Never once in the entire time that we had been pop stars did we call each other Jazzy and Melody while in private, “What did you just call me?” I looked at her then and I could see that something was off. Her eyes didn’t appear normal; they had a distant, almost disconnected look to them.

 

“You heard me. Everyone loves the great Jazzy. No one cares about her messed up sister. I could just disappear and no one would care.”

 

“You’re wrong, I would care.” I had to close my eyes when she took a sharp turn without slowing down.

 

“Oh, I feel so loved now that I know my twin sister would miss me.” She laughed cynically.

 

“We could go back to being like we once were. The fans would love you again. The drugs and the partying have to stop. Once they do, people will see that you’re a good role model for their kids.”

 

“What if I don’t want to be a role model, what if I want to be one of those has been pop stars to go out in a blaze of glory.”

 

I had frowned, not having any idea what she was talking about, or where her train of thought was leading her.  “We aren’t has-beens. We still have a few years before that happens to us. What are you talking about, a blaze of glory?”

 

“I think it’s rather poetic. We always said we’d die on the same day, I never thought it would actually happen.”

 

A chill set in my body at her words. “Mia, what are you talking about?

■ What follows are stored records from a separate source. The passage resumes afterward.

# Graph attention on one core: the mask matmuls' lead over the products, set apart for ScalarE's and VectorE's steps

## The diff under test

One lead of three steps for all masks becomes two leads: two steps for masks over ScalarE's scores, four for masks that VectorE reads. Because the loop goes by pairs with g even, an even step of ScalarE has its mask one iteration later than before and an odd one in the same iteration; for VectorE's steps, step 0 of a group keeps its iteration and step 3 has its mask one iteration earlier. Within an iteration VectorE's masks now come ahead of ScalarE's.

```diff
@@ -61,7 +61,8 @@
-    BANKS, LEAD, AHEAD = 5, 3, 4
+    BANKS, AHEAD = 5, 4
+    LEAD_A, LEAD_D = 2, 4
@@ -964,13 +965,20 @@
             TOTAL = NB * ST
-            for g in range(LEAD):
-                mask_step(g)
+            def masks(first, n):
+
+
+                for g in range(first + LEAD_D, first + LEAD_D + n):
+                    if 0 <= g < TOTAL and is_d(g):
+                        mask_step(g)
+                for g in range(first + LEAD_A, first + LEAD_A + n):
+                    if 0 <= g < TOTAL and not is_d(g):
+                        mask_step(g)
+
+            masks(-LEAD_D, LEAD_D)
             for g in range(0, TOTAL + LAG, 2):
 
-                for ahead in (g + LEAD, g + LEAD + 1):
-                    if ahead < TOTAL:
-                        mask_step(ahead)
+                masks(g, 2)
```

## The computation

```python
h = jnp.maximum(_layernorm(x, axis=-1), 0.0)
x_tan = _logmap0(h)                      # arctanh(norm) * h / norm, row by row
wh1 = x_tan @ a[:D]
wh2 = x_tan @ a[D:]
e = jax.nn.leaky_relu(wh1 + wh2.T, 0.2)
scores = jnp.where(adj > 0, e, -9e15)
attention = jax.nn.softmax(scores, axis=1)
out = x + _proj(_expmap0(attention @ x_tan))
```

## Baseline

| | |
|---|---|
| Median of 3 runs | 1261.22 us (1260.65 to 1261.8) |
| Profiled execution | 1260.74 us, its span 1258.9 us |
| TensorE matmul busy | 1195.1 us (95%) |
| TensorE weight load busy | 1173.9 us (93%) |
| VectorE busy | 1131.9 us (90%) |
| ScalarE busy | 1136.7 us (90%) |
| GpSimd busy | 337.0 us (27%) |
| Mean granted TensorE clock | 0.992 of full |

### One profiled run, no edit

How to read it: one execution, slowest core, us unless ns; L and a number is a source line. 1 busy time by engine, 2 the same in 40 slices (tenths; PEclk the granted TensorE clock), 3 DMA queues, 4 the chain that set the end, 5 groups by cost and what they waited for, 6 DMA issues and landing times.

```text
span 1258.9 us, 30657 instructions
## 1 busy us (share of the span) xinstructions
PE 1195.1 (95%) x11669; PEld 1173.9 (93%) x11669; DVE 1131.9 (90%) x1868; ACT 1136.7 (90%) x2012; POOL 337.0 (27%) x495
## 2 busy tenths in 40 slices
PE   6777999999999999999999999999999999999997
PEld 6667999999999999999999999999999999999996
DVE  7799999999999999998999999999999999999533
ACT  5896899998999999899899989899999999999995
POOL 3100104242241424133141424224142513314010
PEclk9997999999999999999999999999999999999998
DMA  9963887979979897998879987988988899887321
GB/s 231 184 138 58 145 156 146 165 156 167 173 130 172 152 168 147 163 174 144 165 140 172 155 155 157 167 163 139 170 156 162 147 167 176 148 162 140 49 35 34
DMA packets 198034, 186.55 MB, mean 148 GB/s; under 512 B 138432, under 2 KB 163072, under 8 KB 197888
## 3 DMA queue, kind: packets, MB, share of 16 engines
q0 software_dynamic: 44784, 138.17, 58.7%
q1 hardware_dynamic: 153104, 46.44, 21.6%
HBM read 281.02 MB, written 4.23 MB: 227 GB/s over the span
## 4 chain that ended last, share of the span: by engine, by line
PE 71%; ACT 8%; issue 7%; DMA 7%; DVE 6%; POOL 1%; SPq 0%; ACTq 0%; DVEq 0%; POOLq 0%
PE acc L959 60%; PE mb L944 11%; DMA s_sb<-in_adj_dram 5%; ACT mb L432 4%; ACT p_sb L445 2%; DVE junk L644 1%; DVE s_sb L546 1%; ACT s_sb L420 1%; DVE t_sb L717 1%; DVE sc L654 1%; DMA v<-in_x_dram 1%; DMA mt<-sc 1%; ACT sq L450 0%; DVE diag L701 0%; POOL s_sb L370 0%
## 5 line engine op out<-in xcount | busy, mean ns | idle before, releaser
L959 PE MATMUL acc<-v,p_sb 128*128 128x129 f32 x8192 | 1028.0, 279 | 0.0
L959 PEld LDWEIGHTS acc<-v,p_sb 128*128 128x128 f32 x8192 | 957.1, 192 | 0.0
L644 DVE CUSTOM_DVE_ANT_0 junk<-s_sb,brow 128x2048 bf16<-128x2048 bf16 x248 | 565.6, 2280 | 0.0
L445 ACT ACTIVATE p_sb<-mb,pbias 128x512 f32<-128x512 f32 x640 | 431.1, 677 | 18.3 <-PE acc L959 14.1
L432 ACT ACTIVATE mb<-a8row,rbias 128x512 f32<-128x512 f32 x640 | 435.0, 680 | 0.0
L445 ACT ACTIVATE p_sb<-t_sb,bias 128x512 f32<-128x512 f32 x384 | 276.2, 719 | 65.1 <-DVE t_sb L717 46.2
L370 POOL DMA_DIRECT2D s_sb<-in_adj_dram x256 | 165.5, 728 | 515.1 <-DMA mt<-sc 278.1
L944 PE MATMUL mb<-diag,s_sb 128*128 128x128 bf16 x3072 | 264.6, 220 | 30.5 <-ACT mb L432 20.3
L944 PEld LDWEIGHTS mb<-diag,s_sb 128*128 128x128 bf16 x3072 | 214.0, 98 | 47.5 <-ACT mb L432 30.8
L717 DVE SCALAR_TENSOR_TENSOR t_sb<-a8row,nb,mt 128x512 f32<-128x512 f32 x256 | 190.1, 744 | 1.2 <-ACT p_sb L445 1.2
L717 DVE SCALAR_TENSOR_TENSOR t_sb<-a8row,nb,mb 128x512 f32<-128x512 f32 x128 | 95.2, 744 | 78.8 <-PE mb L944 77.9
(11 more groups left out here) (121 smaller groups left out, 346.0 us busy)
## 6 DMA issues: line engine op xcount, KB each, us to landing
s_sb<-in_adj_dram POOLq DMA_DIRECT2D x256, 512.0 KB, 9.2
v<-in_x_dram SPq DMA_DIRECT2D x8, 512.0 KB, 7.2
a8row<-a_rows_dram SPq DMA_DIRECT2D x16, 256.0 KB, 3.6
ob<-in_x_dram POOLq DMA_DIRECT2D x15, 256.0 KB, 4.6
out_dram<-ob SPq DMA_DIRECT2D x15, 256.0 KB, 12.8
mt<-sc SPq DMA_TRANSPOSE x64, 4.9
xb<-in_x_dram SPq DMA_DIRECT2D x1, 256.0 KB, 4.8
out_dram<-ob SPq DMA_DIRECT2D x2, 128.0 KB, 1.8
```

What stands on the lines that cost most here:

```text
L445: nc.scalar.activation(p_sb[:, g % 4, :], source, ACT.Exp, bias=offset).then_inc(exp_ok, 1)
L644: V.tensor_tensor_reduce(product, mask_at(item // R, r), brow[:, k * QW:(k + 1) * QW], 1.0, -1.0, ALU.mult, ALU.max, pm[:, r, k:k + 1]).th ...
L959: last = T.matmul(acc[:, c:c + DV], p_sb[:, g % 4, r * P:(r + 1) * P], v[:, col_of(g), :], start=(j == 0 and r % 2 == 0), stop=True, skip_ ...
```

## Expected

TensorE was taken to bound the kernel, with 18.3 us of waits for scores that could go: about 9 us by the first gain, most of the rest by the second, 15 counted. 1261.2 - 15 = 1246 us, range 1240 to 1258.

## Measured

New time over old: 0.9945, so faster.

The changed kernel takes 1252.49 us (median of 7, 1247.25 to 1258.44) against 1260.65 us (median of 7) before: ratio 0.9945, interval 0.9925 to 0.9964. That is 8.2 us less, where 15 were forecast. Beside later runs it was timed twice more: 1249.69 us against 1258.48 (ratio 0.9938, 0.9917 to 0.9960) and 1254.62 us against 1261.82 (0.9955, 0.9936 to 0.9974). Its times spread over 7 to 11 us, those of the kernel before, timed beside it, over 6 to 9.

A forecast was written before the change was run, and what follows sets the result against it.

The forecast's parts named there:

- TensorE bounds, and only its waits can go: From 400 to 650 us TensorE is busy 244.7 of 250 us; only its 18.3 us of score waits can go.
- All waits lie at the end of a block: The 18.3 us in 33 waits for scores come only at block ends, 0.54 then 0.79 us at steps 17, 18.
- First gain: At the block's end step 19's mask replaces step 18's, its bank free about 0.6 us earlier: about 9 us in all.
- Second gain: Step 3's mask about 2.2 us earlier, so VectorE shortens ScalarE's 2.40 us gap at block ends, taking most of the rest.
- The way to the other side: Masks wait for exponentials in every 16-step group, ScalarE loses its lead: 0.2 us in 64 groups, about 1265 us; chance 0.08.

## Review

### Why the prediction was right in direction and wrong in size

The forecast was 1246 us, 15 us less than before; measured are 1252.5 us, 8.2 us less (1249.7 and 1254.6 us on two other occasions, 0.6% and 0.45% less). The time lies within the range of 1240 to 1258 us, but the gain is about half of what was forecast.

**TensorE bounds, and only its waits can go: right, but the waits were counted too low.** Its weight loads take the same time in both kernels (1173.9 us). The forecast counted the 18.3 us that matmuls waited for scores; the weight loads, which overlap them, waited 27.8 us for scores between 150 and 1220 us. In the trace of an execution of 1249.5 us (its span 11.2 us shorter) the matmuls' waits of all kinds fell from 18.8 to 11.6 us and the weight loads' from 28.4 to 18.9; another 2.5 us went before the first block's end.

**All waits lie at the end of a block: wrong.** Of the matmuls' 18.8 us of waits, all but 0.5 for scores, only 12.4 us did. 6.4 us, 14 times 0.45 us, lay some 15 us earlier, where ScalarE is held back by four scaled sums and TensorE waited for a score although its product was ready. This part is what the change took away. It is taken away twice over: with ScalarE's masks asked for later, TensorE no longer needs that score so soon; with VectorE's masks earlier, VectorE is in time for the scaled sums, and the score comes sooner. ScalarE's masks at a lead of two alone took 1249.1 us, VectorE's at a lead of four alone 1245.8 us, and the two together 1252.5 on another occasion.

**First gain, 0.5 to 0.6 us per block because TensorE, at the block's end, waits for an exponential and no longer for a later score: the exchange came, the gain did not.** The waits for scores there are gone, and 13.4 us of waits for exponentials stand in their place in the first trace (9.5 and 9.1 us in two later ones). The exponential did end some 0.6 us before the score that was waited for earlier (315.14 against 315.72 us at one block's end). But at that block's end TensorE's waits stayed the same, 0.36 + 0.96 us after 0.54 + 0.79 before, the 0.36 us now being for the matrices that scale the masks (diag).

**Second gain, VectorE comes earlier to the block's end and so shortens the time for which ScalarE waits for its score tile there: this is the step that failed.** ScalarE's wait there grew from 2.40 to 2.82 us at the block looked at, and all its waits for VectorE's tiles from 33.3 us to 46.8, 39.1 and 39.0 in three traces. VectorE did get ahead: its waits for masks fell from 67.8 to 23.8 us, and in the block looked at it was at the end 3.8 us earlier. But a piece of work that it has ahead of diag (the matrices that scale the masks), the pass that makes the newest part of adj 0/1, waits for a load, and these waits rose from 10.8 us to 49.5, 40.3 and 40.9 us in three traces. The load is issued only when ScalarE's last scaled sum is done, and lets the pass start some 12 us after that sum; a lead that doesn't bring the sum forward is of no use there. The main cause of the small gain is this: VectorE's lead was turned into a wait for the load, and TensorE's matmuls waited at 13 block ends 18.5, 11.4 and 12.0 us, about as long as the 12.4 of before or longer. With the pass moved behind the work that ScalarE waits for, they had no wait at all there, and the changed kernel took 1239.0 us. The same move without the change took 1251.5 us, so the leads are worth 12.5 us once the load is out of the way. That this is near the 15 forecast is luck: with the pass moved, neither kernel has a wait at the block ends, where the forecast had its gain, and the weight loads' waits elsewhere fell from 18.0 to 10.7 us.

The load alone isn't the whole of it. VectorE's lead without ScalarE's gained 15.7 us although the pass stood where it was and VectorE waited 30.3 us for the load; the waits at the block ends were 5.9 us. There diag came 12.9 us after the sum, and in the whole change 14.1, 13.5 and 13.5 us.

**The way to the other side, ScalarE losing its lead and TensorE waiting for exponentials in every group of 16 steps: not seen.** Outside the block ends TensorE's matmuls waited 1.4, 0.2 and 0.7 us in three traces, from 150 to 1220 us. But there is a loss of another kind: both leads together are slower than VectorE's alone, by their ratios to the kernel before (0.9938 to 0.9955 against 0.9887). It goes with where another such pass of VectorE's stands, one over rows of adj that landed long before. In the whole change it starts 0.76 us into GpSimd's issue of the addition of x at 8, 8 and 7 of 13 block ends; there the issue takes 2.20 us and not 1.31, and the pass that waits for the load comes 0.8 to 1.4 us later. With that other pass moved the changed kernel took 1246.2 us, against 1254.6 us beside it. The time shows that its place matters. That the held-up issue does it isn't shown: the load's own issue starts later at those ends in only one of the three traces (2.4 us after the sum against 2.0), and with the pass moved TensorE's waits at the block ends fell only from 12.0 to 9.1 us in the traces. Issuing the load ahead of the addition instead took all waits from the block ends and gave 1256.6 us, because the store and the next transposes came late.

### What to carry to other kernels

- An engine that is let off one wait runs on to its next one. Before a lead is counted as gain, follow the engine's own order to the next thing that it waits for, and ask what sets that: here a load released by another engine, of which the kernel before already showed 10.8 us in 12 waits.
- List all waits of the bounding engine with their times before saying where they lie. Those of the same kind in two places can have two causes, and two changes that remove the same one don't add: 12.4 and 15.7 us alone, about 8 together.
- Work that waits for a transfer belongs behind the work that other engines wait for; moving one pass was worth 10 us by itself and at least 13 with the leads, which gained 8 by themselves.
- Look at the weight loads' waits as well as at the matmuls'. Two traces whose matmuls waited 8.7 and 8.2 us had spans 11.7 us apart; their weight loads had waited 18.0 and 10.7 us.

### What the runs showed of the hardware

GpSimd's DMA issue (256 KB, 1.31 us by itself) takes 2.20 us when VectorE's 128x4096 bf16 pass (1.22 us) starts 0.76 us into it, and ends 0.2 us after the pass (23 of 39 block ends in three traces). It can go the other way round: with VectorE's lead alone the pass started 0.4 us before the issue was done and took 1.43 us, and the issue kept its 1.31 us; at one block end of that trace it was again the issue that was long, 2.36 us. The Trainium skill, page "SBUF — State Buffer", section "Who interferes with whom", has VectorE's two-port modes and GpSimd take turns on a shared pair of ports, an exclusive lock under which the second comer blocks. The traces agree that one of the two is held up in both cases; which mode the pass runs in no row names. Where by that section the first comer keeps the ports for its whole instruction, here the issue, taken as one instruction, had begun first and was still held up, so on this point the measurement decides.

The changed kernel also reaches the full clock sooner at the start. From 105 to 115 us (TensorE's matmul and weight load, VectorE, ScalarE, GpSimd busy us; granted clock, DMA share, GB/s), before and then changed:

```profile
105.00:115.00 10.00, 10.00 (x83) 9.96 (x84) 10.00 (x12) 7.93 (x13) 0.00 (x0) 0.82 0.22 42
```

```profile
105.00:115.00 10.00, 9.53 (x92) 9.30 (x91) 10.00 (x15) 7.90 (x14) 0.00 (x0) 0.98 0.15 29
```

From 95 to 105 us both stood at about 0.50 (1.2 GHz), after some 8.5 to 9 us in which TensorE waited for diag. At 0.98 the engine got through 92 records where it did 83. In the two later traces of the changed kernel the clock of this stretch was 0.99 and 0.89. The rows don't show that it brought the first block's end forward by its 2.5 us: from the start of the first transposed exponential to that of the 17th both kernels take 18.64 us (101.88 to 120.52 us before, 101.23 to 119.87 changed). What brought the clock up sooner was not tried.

You’re scaring me.”

 

“I’ve been scaring myself, lately. I can’t help but have these thoughts… they have helped me understand what I need to do. I need to die now, in order to preserve my legacy.”

 

“Mia, pull the car over. You’re having a bad reaction to whatever you took. You don’t want to follow those thoughts you’re having. You don’t want to die now… I don’t want to die now.”

 

“Because it’s all about you, isn’t it? Why don’t we do something I want for a change? And then people will love me too. Look, Jazzy, I found the place!”

 

The place was in the other lane and an oncoming semi-truck. I remember hearing its horn blare and the sound of Mia’s laughter. I also remember thinking that I didn’t want to die yet, not like that. I had reached out for Mia’s hand and she took it. It was the last time we held hands. I have no memories after that, just of what came to next.